He is set to make $8 million for the upcoming season.
The former North Carolina Tar Heel has played for the Toronto Raptors, New Jersey Nets, Orlando Magic, Phoenix Suns, Dallas Mavericks and Memphis Grizzlies throughout his career and made it to eight All-Star games.
SportsCenter underscored the span of Carter’s tenure:
He isn’t the explosive force he was in his prime, but he still posted 8.0 points per game in 2016-17 for the Grizzlies as a veteran leader who can extend his game beyond the three-point line (37.8 percent). Still, his presence in the league is a reminder of a past generation considering he helped usher in the post-Michael Jordan era of the NBA alongside other superstars such as Allen Iverson and Kobe Bryant.
Carter, 40, will continue in Sacramento, but the most memorable stretch of his career came when he was in Toronto.
After the Golden State Warriors selected him fifth overall in the 1998 NBA draft, they traded him to the Raptors, and he found immediate success. He scored 18.3 points per game in that first season and earned Rookie of the Year honors.
From there, the former Tar Heel developed into one of the league’s best players and brought more attention to the franchise than it had ever seen before with his incredible Slam Dunk Contest performance and an impressive run against the favored Philadelphia 76ers in the 2001 postseason.

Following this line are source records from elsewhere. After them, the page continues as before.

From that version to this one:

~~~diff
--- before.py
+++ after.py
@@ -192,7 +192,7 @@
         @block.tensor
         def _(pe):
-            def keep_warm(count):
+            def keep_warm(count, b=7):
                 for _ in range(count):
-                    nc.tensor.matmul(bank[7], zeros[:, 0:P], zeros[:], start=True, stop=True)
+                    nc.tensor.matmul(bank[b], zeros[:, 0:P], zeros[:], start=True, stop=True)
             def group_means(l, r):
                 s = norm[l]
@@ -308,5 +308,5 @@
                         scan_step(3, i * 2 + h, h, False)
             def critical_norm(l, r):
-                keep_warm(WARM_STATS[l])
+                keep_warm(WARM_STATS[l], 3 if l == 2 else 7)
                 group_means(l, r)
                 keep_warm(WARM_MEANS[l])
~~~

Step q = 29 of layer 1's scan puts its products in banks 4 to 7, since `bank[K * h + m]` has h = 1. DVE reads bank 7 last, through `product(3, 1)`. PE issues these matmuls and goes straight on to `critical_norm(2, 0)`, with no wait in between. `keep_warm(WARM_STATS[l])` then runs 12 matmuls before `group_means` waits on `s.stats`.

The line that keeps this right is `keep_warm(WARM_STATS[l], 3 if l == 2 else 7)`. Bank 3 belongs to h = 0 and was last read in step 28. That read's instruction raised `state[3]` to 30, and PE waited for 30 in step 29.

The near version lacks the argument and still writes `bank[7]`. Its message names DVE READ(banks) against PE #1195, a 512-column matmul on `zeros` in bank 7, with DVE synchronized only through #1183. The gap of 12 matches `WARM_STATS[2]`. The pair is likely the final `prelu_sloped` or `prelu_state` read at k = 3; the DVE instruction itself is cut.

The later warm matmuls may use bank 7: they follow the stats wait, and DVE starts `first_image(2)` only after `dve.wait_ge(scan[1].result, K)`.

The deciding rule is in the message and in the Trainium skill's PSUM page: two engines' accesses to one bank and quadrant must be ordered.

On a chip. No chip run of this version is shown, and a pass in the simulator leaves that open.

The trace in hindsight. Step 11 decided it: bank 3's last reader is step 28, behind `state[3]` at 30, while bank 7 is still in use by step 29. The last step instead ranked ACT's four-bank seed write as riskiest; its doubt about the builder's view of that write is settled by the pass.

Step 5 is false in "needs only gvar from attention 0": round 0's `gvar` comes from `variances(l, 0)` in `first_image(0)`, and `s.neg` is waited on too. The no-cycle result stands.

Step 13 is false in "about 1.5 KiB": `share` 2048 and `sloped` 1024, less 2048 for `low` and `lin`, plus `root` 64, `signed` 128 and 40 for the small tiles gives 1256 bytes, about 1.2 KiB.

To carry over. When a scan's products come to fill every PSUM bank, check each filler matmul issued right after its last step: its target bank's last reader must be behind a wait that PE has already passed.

He has changed his game later in his career and is more reliant on perimeter shooting and veteran guile. Carter is no longer leaping over defenders to rattle rims, but a spot in the Hall of Fame likely awaits when he does call it quits.
The one glaring omission from Carter’s resume is a championship ring. He probably won’t change that in 2017-18 with the Kings considering they haven’t even been to the playoffs since the 2005-06 season, but he can serve as a veteran leader as the team transitions away from the DeMarcus Cousins era into the future.